Monday, August 18, 2008

Phew.

Okay. After scrambling around my room for an hour or two, decorating every corner and wall, I now feel all pooped out. Disappointedly enough, there's still quite a heap of clutter here and there. It's an organized chaos! I can feel around and know exactly where things are, but I still gotta make my way through the maze of suitcases and clothes lying around. Packing for San Diego while remodeling my room simultaneously was not the greatest idea after all...*smacks forehead* Oy..




Looking around, I guess my room pretty much reflects my life as of right now. Like I mentioned before, everything's an organized chaos. I know what I'm doing now: focusing on working full-time and making them monies while balancing out my time with my family and friends back home. Yet, my future is all fogged up!
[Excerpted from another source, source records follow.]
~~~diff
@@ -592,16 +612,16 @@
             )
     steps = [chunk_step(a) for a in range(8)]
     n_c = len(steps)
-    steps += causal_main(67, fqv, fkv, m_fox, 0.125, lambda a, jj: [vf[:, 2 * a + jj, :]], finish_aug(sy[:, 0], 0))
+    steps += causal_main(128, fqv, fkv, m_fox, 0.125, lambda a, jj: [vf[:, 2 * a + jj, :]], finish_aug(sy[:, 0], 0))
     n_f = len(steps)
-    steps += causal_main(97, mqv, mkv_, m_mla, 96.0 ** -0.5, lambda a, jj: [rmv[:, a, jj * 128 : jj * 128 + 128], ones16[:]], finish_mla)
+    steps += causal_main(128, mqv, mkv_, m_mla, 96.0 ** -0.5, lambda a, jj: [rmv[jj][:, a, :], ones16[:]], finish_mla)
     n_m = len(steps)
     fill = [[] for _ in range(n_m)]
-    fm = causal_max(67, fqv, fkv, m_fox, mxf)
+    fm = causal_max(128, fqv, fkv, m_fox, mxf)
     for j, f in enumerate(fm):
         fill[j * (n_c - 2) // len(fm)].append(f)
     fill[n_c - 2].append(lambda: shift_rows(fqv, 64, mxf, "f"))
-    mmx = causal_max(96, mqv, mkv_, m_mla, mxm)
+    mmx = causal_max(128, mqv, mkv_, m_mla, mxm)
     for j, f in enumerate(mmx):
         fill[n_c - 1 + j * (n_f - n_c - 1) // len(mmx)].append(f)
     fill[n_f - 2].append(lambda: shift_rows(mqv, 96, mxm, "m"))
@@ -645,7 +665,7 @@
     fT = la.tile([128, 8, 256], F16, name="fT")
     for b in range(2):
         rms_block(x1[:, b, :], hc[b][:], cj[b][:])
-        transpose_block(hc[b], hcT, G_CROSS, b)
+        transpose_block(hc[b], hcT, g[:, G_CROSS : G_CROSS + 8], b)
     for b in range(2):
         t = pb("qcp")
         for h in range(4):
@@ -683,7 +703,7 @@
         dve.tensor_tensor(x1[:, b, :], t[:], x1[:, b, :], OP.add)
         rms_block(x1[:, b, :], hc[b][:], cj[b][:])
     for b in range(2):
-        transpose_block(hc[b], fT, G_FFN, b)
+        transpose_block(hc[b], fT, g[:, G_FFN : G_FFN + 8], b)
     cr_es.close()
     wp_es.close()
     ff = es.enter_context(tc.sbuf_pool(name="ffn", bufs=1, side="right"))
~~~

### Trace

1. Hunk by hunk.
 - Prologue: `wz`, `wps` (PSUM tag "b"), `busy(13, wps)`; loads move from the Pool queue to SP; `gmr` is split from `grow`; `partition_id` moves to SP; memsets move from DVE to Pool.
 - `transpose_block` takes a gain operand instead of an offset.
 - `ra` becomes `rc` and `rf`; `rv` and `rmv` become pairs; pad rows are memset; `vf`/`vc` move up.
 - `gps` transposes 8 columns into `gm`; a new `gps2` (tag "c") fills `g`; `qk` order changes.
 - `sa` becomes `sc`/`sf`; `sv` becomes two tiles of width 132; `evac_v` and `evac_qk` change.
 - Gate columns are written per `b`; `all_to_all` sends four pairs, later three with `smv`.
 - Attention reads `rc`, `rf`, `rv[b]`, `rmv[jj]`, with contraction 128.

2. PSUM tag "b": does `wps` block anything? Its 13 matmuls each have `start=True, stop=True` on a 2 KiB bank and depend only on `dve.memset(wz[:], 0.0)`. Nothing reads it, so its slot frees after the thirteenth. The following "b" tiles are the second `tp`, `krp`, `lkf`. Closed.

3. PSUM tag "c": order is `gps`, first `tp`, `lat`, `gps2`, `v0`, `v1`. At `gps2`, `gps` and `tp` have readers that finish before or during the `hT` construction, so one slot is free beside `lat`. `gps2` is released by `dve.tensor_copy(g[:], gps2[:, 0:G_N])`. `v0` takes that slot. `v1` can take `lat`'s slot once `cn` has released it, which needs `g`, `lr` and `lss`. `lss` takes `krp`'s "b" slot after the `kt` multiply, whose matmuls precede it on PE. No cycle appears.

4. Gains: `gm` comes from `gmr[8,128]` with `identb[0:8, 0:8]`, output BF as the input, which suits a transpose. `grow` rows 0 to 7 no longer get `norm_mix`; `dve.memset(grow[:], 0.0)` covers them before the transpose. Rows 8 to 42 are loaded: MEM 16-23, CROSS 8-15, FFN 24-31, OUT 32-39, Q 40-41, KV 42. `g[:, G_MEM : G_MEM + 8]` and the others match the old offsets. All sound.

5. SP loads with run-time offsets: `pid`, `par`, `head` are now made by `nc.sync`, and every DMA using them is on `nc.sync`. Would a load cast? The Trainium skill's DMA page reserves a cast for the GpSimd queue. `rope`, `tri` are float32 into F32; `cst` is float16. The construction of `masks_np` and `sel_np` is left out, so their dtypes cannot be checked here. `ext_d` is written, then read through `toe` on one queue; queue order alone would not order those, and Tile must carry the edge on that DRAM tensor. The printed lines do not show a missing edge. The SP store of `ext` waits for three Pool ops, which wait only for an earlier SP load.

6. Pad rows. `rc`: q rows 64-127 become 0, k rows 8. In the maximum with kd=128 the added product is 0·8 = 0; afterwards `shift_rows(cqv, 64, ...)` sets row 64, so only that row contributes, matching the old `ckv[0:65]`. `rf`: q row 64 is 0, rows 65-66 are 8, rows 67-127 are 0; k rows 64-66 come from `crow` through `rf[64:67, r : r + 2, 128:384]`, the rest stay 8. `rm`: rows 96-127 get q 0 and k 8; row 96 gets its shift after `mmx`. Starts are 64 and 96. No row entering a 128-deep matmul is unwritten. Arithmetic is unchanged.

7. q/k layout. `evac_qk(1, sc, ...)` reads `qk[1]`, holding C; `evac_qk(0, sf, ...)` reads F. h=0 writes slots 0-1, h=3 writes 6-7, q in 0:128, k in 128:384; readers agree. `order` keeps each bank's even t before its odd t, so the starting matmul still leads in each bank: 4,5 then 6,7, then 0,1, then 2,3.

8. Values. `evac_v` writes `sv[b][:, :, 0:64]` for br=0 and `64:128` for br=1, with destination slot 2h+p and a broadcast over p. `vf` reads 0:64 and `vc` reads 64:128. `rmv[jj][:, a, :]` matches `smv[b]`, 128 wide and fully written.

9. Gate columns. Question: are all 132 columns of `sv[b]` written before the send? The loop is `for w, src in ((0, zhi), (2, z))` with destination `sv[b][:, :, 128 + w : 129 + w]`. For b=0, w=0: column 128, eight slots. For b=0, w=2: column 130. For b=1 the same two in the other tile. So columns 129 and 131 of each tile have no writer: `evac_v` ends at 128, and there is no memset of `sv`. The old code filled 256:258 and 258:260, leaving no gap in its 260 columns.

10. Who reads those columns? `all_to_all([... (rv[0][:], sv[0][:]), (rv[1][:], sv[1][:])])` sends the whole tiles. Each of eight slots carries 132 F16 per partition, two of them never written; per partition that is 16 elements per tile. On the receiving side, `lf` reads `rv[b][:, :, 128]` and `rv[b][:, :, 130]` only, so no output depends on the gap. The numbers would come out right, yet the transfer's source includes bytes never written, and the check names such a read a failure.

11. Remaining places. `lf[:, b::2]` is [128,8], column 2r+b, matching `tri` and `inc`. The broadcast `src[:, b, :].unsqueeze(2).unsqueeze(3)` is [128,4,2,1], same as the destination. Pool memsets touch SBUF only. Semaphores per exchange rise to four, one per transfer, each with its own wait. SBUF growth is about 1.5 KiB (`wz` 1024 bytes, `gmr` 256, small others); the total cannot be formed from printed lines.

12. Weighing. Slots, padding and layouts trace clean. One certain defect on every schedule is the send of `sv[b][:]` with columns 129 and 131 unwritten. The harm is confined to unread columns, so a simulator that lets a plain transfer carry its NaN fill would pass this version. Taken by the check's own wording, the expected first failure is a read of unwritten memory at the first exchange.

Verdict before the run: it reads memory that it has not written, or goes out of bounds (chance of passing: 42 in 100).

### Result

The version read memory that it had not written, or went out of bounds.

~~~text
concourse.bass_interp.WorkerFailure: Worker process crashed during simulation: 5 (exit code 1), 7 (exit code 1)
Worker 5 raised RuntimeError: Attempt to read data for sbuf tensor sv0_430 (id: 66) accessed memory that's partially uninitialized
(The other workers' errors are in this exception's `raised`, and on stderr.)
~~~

I don't know where I'm heading. I don't know what obstacles I must face this year. I don't know if fall quarter will be smooth sailing into winter and spring. I don't know how I will deal with the impending stress. My school schedule is a mess as of right now. My pursuit to become a Pediatrician seems more hopeless and discouraging. Those bumps I endured this year have affected me in ways I never expected. Yet, I still managed to pick myself up and keep going. But I've left such a sad mess behind. I need to clean up the loose ends and cluttering thoughts that have flipped my optimism 180 degree into the negative zone. I need to be strong. I need to focus. I need to concentrate on myself, do some soul-searching.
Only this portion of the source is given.